During 1955–6, Block G was extended to the north, at its west end. The new wing, with a hipped and gabled roof, had an eastern verandah (connecting to the original building's north verandah), and a western verandah. There were two sets of stairs off the east verandah, and one off the west verandah. The 1920 building's dressmaking room now became a second cookery room, with the dining area partitioned off, and new casement windows were added to the south elevation. The 1950s wing's rooms, from the south, included: dressmaking, with a staff room and fitting room to the north; then another fitting room, for a second dressmaking room to the north.

Workshop No.2 (Block M in 2017), for Motor Engineering, was planned in 1955, south of Block R, but was not built until 1958–9. By this time the use of timber for technical college workshops was less common. Block M also had a twin sawtooth roof; and ramps to two of its doorways, on the west and south sides. The two workshop buildings were connected by a covered way at their east ends. In September 1958 estimates were provided for partitioning workshop No.2 for a car electrics lab, battery room, store, diesel fuel lab, fitting shop, tool room, metrology lab, and vehicle workspace and general workshop area. A hydraulic hoist was also fitted. A skillion extension was added to the north side of Block M in the late 1960s. A third workshop was added south of Block M by 1964, but did not have a sawtooth roof.

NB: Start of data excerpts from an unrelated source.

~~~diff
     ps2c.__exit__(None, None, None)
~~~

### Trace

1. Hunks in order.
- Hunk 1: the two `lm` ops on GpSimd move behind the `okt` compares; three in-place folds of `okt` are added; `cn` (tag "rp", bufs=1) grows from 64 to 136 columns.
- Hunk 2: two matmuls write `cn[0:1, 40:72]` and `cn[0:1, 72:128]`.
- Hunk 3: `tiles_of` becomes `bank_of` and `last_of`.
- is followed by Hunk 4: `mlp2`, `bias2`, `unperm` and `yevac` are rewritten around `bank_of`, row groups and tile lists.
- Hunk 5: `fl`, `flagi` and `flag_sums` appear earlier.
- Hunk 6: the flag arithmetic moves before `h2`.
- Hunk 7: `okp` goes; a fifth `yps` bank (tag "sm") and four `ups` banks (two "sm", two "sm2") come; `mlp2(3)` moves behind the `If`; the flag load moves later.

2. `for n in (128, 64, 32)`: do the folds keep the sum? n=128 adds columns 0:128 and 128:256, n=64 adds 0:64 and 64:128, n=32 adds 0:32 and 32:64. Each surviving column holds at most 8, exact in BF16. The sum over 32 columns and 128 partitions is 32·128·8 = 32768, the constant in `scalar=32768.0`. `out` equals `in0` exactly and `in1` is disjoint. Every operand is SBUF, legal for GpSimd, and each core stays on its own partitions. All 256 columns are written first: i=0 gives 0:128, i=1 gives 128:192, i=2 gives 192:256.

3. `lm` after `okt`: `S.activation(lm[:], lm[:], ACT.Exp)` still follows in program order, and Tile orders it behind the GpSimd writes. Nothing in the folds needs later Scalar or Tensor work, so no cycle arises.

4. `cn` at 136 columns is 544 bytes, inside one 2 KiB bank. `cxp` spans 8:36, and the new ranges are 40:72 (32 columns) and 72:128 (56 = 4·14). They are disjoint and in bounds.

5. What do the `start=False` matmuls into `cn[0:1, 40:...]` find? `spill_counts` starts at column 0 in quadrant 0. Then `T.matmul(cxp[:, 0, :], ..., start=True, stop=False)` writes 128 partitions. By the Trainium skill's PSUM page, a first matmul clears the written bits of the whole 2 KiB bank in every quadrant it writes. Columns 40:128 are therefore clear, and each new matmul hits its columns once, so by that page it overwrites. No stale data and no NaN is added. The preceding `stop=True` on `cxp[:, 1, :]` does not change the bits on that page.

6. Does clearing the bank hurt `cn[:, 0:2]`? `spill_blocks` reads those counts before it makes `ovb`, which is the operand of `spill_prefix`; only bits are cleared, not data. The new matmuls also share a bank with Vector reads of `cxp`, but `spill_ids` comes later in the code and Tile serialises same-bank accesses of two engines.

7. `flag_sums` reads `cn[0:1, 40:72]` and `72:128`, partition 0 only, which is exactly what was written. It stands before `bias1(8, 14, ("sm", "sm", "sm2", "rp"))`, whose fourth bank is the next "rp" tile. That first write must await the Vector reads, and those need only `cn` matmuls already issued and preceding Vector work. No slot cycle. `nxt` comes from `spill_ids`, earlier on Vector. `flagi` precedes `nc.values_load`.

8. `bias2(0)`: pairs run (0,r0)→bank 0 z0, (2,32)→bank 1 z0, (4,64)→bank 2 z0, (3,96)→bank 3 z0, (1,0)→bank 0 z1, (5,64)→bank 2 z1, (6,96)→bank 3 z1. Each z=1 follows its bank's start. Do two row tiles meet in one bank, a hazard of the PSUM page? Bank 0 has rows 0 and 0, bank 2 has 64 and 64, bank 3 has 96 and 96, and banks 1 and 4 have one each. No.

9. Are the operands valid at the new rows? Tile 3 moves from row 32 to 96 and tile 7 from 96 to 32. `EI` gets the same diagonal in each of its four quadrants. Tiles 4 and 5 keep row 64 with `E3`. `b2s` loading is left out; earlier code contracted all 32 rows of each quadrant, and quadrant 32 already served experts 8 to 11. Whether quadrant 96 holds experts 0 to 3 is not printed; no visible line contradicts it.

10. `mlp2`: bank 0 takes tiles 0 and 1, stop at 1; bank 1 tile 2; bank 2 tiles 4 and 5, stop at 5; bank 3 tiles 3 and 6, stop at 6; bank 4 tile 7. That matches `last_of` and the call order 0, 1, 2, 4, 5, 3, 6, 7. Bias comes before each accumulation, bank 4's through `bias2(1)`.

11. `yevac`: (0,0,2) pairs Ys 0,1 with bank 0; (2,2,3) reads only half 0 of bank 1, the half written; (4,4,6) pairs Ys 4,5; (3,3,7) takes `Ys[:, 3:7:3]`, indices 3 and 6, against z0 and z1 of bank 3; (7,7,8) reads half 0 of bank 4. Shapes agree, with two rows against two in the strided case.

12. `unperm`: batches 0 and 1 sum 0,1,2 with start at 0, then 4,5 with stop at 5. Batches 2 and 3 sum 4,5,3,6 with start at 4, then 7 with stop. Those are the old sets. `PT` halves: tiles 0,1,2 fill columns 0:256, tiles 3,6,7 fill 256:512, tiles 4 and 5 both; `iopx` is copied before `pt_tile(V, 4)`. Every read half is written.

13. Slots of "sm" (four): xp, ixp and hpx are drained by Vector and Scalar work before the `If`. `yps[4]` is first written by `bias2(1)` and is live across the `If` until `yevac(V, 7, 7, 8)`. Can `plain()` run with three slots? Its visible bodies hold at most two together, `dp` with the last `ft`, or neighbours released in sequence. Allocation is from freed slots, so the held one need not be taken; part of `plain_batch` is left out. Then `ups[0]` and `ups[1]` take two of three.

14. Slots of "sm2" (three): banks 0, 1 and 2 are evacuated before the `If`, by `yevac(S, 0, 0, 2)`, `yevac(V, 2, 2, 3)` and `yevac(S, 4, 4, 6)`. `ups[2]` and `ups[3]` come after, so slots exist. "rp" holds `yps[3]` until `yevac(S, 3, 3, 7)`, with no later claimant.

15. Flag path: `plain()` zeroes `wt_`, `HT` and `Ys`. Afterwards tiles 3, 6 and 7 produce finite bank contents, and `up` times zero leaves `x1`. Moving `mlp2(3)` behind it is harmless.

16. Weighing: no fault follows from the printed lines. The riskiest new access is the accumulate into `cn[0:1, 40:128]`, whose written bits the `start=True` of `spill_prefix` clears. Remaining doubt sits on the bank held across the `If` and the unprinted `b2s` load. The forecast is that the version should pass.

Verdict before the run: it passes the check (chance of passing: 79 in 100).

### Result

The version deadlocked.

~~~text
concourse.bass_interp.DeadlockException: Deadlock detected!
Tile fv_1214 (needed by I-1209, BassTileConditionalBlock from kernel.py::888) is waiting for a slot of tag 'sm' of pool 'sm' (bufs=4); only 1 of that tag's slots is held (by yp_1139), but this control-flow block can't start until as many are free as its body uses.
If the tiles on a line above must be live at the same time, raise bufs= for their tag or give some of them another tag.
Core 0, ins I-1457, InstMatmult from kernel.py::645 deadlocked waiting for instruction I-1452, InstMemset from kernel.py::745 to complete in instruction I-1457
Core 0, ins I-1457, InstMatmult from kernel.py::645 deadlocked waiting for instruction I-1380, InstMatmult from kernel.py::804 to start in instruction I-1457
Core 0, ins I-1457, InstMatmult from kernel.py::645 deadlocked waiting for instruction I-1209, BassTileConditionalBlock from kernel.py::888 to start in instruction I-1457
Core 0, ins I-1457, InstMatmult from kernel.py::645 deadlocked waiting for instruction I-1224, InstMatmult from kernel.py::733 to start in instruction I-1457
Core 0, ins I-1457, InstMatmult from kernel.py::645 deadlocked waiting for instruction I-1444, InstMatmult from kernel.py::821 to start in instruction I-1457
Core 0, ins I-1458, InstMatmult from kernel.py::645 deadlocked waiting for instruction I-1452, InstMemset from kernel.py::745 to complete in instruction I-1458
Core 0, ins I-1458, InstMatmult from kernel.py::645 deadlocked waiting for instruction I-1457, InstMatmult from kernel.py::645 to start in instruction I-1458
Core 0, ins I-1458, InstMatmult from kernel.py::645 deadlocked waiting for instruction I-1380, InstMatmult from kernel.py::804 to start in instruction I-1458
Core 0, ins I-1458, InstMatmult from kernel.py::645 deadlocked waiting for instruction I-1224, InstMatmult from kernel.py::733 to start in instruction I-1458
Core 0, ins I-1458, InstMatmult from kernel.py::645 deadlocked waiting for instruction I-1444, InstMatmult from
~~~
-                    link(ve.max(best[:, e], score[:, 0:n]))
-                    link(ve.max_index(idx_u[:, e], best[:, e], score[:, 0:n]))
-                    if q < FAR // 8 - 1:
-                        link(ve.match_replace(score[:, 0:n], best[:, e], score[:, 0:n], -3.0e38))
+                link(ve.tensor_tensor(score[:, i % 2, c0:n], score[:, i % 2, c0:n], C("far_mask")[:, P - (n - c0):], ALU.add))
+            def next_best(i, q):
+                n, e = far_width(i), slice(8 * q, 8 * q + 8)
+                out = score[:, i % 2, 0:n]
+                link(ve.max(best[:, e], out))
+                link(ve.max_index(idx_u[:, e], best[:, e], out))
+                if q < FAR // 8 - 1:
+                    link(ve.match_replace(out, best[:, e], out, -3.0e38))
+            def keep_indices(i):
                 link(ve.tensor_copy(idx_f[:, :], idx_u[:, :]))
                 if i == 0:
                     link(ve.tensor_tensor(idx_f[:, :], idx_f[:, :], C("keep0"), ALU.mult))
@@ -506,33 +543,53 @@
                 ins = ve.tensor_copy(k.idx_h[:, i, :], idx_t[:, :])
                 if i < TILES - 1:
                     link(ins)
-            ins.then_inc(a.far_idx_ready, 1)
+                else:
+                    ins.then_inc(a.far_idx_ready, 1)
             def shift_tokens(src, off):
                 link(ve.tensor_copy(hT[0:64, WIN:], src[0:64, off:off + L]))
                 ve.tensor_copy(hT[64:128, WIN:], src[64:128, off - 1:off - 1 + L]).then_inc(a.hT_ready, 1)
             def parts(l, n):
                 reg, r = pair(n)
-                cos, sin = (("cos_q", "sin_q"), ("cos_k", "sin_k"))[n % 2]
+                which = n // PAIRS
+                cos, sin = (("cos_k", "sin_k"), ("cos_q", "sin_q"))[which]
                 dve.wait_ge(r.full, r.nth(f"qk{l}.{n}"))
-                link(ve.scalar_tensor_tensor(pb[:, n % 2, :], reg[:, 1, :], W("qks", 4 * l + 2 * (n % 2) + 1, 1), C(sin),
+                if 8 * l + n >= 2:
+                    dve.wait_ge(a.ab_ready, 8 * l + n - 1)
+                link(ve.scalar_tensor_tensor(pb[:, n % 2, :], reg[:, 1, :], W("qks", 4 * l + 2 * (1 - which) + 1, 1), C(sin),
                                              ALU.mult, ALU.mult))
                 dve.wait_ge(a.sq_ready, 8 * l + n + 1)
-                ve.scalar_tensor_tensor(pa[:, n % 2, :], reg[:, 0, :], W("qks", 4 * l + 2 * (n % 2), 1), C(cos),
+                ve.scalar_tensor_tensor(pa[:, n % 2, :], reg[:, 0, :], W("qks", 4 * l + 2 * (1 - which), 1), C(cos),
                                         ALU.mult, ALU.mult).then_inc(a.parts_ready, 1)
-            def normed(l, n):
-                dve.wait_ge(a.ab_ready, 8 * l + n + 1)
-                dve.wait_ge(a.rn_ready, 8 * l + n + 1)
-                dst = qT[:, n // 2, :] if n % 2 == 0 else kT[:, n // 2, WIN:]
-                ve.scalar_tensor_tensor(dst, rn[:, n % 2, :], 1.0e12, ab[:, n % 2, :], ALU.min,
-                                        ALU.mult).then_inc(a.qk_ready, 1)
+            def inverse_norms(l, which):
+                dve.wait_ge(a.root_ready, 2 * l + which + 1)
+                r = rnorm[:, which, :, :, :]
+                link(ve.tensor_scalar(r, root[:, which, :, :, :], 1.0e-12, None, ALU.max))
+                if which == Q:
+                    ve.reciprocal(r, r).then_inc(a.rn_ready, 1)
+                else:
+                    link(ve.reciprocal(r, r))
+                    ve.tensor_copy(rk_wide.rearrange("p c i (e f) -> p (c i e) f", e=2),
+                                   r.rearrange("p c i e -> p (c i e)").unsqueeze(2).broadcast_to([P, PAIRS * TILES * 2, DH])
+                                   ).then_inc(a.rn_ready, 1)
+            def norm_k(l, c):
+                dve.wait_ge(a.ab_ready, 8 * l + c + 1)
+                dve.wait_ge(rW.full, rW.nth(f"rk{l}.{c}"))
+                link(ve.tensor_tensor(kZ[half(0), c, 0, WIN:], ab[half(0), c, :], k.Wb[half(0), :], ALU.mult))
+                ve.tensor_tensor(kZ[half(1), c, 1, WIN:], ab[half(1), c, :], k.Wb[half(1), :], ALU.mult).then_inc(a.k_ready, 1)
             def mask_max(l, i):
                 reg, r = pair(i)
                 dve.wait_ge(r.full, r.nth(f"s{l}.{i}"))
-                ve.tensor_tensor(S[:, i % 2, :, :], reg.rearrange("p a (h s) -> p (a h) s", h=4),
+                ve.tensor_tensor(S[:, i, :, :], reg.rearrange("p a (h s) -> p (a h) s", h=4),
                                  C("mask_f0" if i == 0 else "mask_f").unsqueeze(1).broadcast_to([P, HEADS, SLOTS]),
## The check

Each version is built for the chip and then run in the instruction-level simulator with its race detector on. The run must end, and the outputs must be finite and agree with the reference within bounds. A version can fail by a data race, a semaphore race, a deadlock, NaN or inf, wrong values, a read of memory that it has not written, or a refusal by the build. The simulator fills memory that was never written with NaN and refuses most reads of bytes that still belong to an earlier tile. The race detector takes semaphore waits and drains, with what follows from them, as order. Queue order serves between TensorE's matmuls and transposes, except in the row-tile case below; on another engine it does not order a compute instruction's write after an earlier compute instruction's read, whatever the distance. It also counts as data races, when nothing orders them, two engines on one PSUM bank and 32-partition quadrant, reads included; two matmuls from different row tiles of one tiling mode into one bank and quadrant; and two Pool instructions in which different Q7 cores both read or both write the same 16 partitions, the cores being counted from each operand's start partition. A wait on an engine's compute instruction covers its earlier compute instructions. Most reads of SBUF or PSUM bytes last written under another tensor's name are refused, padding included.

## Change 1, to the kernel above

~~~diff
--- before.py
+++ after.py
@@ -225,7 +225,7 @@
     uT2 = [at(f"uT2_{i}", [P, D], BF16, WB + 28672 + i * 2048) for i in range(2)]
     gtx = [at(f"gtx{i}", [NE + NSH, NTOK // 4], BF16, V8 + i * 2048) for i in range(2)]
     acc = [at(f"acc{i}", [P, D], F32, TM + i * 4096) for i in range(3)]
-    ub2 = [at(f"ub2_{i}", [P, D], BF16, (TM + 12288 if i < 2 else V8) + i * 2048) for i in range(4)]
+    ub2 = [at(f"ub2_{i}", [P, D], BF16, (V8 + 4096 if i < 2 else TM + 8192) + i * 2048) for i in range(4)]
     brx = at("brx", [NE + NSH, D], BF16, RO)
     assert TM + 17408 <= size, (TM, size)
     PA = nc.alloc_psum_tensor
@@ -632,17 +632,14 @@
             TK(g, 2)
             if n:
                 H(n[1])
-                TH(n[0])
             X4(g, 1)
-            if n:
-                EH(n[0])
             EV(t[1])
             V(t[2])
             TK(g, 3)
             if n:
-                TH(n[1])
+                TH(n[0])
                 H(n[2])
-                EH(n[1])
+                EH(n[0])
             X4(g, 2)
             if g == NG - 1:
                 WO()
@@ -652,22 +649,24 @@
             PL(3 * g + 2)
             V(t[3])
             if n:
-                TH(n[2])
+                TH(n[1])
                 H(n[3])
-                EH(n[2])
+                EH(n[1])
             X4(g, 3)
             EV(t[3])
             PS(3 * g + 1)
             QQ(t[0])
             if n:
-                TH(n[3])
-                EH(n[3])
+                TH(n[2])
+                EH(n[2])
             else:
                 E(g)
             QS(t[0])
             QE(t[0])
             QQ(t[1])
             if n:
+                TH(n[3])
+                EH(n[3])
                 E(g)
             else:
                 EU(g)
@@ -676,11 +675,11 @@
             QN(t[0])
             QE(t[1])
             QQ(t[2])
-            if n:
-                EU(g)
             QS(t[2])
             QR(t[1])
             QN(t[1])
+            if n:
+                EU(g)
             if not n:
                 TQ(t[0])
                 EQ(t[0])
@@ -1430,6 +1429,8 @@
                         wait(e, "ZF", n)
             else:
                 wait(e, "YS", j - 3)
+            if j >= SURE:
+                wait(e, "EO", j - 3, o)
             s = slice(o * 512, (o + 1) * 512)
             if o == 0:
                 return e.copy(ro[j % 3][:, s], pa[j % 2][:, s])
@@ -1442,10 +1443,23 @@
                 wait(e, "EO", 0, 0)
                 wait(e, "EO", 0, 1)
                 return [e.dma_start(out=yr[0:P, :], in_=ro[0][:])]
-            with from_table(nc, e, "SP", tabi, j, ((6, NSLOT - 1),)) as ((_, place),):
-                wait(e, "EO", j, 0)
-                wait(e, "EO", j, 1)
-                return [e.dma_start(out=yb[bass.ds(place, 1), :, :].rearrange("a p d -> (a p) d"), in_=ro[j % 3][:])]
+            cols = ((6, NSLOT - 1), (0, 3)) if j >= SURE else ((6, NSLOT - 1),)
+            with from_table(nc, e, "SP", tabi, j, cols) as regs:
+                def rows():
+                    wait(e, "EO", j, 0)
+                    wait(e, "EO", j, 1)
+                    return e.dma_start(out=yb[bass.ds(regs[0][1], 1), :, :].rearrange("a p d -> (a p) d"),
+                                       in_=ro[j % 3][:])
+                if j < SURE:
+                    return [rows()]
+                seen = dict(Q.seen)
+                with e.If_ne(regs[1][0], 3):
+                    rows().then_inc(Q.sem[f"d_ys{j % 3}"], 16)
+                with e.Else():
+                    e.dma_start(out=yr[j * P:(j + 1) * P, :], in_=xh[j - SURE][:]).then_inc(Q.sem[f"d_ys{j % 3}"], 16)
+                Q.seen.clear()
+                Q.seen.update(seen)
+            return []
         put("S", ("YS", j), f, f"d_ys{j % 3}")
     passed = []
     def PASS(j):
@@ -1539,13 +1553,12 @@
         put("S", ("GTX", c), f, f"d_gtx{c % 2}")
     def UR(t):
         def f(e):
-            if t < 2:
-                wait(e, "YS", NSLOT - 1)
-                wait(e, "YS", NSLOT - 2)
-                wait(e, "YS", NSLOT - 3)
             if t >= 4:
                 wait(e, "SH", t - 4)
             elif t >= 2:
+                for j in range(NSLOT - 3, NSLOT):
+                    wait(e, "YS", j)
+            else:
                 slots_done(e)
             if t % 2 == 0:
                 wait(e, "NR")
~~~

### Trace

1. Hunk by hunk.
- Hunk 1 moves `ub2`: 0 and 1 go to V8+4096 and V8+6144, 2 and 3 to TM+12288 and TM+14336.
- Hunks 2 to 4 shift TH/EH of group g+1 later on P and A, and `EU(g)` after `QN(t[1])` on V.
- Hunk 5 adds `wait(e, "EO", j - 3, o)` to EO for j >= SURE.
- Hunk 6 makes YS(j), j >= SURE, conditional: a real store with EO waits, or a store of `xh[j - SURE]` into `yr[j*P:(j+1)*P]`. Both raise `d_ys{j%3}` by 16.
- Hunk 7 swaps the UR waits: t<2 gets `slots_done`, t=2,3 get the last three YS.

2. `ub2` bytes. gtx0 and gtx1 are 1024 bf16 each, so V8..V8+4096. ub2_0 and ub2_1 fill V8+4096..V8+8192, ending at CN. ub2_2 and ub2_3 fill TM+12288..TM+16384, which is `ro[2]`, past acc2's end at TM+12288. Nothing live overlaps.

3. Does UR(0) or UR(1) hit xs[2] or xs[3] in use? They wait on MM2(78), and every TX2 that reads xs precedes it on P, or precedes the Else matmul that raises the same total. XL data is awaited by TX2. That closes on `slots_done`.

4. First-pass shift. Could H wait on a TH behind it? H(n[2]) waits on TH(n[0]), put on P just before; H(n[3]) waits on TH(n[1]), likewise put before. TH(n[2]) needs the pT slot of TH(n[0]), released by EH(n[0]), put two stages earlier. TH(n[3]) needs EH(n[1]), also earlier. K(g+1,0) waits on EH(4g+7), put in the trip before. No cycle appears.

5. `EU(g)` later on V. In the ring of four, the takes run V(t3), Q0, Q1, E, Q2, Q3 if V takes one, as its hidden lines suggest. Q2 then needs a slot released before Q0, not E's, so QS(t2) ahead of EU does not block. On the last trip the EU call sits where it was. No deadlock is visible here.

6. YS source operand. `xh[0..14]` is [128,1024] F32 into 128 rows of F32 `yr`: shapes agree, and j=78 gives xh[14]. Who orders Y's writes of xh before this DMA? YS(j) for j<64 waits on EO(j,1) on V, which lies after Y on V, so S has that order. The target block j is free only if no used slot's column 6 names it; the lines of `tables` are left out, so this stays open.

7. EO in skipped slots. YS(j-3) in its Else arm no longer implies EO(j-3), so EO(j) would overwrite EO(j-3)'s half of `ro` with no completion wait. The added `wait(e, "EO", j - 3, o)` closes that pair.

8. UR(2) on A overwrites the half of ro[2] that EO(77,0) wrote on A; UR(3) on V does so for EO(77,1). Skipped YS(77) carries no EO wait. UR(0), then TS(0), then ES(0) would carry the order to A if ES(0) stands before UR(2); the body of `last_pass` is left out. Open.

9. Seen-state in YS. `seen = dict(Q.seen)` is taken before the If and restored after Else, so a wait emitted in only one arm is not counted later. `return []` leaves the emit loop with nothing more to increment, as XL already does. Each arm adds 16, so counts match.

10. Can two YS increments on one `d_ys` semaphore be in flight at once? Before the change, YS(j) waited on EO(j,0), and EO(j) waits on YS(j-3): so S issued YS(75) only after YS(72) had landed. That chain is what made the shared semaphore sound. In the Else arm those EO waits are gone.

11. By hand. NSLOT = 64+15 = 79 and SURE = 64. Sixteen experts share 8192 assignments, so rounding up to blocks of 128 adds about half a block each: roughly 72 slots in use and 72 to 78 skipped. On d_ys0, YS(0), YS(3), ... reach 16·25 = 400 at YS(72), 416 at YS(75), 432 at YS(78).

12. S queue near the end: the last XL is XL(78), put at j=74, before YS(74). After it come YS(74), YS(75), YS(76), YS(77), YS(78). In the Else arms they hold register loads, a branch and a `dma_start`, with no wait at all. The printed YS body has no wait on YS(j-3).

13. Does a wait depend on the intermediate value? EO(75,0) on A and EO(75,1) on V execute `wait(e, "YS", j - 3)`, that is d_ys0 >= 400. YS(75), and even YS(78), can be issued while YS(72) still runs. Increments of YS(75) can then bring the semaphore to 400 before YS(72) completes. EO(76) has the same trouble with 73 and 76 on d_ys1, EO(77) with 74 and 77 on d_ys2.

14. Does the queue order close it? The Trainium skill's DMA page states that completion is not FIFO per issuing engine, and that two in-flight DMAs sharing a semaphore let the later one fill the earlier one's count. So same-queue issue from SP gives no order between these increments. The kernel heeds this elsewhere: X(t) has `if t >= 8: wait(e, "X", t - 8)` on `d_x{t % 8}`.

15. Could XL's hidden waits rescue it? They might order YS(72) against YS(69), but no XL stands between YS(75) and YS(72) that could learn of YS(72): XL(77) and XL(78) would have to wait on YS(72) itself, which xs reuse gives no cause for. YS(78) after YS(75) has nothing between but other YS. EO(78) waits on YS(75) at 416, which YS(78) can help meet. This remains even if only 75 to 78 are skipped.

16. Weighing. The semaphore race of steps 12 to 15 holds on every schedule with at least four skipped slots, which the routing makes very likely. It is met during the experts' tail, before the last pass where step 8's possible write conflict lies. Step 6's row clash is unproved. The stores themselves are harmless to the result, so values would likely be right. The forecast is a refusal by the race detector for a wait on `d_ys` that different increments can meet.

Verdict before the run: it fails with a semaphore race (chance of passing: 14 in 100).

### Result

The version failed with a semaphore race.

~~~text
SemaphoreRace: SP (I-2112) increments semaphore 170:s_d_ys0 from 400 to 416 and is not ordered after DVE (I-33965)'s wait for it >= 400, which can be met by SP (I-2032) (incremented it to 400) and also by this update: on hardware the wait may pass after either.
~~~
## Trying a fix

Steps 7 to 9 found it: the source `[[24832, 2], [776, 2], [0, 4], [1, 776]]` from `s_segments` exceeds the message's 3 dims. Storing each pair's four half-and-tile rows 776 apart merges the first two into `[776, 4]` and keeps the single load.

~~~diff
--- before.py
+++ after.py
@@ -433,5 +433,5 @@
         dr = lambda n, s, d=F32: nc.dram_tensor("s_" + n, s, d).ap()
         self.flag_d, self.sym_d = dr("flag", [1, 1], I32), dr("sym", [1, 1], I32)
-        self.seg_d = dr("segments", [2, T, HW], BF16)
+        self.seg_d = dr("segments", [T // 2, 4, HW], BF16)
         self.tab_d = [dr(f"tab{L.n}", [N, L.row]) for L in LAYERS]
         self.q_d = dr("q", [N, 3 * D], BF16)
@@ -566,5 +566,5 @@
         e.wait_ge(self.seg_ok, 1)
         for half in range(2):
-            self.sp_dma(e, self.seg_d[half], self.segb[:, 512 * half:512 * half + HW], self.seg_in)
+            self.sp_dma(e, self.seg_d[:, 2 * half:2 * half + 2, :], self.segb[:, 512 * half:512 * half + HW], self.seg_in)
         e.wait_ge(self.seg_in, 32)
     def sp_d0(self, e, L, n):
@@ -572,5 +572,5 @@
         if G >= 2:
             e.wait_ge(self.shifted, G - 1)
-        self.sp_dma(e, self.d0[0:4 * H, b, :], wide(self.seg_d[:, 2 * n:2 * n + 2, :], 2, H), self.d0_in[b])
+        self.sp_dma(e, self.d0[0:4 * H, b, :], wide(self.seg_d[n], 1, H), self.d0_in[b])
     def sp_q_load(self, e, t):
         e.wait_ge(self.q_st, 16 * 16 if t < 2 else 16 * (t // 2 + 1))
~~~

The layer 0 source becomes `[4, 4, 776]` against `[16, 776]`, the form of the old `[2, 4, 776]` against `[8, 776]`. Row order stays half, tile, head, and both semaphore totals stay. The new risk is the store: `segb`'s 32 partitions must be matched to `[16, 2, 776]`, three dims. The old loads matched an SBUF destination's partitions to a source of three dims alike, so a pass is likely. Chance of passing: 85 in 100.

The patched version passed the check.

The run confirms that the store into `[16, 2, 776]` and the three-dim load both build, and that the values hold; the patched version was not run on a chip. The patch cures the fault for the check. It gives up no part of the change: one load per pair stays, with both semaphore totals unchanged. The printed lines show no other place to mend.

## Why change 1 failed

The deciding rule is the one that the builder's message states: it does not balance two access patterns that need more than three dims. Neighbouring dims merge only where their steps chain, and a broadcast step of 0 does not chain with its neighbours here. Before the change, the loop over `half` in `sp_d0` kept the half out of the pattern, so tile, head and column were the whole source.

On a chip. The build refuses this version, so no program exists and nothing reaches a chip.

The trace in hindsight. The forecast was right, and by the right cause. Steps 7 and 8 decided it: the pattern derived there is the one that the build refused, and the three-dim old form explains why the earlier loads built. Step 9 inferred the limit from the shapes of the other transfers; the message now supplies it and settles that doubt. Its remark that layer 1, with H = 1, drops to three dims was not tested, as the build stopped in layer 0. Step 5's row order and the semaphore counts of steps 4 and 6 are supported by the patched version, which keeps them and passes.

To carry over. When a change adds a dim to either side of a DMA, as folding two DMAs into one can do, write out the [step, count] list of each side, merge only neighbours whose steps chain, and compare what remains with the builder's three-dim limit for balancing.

Enrolments at the high school rose in the 1960s. Year Eight students were taught at the high school from 1964, and by 1967 Bundaberg SHS was the second largest high school outside the Brisbane metropolitan area, and the fifth largest in Queensland. As a result, the school continued to change from the 1960s, as multiple new buildings were added and old buildings were removed. Most additions have tended to match the northerly orientation of the original school buildings, giving the school its regular layout. Of the school buildings present in the late 1950s, only Blocks D, G, R and M survive in 2017. In 1963, changing rooms were added under the north ends of the east and west wings of Block D (only the north end of the west wing was still enclosed in 2017).

There were also changes to the school's administrative structure during the 1960s. The Intermediate section of the High School closed at the end of 1963, and the technical college separated from the high school in 1965, with its own principal and administration. Growth continued in the 1970s. By April 1973, the school had an enrolment of 1673, and in 1975, plans were made to convert the soon-to-be-vacated technical college buildings to high school use. The use of the workshops also changed in the 1970s. In 1971, Block R was used for "Fitting and Turning", and Block M for "Auto Mechanics". By 1978, Block R was a gymnasium, while Block M was still used for manual arts.

The school grounds continued to expand. In 1978, there were four houses north of Boreham Street, while two tennis courts had been added at the east end of the north side of the street (1972). The current Boreham Street was formed further north by 1984, and the land formerly occupied by houses was added to the school grounds in 1988.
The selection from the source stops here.